We performed allelic association tests using the PLINK program. Specifically, we employed χ2-test, or Fisher's exact test when the minor allele was rare, to examine the allelic association with depression by comparing allele frequencies between cases and controls. We used the following procedures to identify a list of SNPs statistically associated with a diagnosis of depression: (1) study population and controls were randomly divided into two groups: discovery and replication samples; (2) significance level was set at P≤0.05 for both discovery and replication samples; (3) the minor allele frequency in controls was ≥5% and (4) the Benjamini and Hochberg method was used to control for false discovery rate and the significance threshold was set at FDR_BH≤0.05.32 For the SNPs associated with depression in the discovery sample, we compared the odds of having depression in individuals having a risk allele with those homozygous for a nonrisk allele.

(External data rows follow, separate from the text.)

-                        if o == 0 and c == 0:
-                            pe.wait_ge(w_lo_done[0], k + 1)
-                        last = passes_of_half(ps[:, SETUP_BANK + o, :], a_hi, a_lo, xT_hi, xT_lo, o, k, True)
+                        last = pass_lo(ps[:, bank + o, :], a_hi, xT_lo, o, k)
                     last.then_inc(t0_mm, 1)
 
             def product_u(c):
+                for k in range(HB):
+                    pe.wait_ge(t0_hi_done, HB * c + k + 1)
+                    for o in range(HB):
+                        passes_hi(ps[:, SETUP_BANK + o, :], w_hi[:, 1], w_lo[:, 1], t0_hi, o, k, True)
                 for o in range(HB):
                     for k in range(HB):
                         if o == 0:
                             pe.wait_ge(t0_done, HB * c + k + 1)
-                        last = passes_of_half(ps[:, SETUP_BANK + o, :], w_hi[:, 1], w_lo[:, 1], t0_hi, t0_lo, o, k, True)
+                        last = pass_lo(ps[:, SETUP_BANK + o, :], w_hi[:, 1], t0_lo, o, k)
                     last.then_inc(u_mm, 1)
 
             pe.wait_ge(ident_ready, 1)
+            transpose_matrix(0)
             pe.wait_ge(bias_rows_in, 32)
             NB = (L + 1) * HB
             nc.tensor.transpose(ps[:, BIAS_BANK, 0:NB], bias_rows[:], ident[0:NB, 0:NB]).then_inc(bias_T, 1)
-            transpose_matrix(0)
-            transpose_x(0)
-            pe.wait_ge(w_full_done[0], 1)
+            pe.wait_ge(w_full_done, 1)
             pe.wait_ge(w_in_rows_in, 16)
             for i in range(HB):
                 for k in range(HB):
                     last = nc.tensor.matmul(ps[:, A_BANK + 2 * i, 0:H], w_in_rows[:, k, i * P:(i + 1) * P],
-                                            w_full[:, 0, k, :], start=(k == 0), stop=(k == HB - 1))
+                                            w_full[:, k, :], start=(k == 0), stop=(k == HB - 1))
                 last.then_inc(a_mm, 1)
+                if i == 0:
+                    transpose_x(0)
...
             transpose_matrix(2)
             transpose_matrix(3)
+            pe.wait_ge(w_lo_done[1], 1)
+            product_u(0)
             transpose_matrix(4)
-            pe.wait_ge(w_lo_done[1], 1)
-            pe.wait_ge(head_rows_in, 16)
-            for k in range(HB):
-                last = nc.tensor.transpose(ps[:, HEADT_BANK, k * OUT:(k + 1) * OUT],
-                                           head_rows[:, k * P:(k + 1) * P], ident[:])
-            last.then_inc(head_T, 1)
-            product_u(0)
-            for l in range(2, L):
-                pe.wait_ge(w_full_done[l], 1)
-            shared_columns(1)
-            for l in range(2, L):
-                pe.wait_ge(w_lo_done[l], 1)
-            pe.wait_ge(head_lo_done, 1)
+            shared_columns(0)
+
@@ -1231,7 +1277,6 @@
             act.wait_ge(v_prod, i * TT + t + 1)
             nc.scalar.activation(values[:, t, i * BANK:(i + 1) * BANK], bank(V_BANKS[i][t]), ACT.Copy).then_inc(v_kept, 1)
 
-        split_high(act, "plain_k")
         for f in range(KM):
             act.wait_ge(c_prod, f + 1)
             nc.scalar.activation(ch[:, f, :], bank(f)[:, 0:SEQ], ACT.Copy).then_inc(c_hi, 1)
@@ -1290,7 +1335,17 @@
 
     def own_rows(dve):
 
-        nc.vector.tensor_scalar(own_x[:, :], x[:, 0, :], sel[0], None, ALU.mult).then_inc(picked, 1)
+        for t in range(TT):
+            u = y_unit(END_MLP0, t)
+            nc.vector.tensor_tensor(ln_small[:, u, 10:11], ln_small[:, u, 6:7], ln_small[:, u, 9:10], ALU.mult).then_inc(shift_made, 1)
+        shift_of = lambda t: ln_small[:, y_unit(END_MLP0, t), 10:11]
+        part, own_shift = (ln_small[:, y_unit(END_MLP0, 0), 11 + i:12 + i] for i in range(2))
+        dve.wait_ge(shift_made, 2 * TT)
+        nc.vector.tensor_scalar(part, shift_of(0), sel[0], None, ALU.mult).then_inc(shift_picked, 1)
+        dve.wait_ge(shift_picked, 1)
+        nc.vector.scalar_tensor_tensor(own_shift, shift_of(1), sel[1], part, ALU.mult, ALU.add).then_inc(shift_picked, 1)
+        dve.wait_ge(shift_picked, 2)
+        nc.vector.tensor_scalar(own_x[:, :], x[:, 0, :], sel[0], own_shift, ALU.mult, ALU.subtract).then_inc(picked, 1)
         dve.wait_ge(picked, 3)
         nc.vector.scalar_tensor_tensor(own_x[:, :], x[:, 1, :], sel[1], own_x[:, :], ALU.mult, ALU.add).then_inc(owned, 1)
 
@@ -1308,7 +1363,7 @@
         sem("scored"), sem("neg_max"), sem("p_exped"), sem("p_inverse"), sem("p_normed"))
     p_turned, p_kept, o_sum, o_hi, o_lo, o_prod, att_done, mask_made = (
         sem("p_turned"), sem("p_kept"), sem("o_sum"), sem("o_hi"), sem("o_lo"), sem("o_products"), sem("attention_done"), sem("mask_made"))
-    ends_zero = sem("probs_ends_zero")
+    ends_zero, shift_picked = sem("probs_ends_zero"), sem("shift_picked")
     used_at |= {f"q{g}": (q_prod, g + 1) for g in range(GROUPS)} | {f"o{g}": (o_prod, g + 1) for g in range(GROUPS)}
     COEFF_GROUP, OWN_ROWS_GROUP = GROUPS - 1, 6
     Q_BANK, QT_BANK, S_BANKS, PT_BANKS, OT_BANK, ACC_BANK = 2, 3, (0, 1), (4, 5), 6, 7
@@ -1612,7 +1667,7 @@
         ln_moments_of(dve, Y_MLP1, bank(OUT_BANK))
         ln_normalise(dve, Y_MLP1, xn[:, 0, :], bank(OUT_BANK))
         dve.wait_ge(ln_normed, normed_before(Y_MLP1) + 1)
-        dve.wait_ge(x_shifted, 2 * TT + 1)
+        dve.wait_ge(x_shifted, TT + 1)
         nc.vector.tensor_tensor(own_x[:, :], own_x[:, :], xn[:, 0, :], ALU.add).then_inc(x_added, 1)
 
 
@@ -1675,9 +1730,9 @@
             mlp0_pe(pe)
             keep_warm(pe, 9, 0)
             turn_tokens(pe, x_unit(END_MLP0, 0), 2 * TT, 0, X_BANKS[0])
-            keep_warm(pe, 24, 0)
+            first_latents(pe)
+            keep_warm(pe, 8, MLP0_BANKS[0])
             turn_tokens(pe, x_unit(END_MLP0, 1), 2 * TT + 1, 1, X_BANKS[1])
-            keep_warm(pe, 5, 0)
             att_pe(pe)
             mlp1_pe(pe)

We compared the odds of having depression given the homozygous for major and minor, or heterozygous genotype for the SNPs associated with diagnoses of depression. Odds ratios (ORs) and their 95% confidence intervals (CIs) were calculated using the PLINK program. We also calculated population attributable fraction (PAF) to estimate the proportional amount by which disease risk is due to the risk genotypes in the population.33
We used χ2-test to investigate the allelic association with drug response status by comparing allele frequencies between responders and nonresponders; we used Fisher's exact tests when the minor allele was rare. We calculated the allelic OR for response status and its 95% CI using Woolf's method or fitting exact logistic regression model with SAS software when the frequency in a table cell is 0. For the SNPs with a P < 0.05 in responder vs nonresponder analysis or nonsynonymous SNPs close to any of these SNPs, we also employed a general linear regression model to examine the additive effect of minor allele on the relative reduction of HAM-D21 score by controlling age, gender and baseline HAM-D21 score using the PLINK program.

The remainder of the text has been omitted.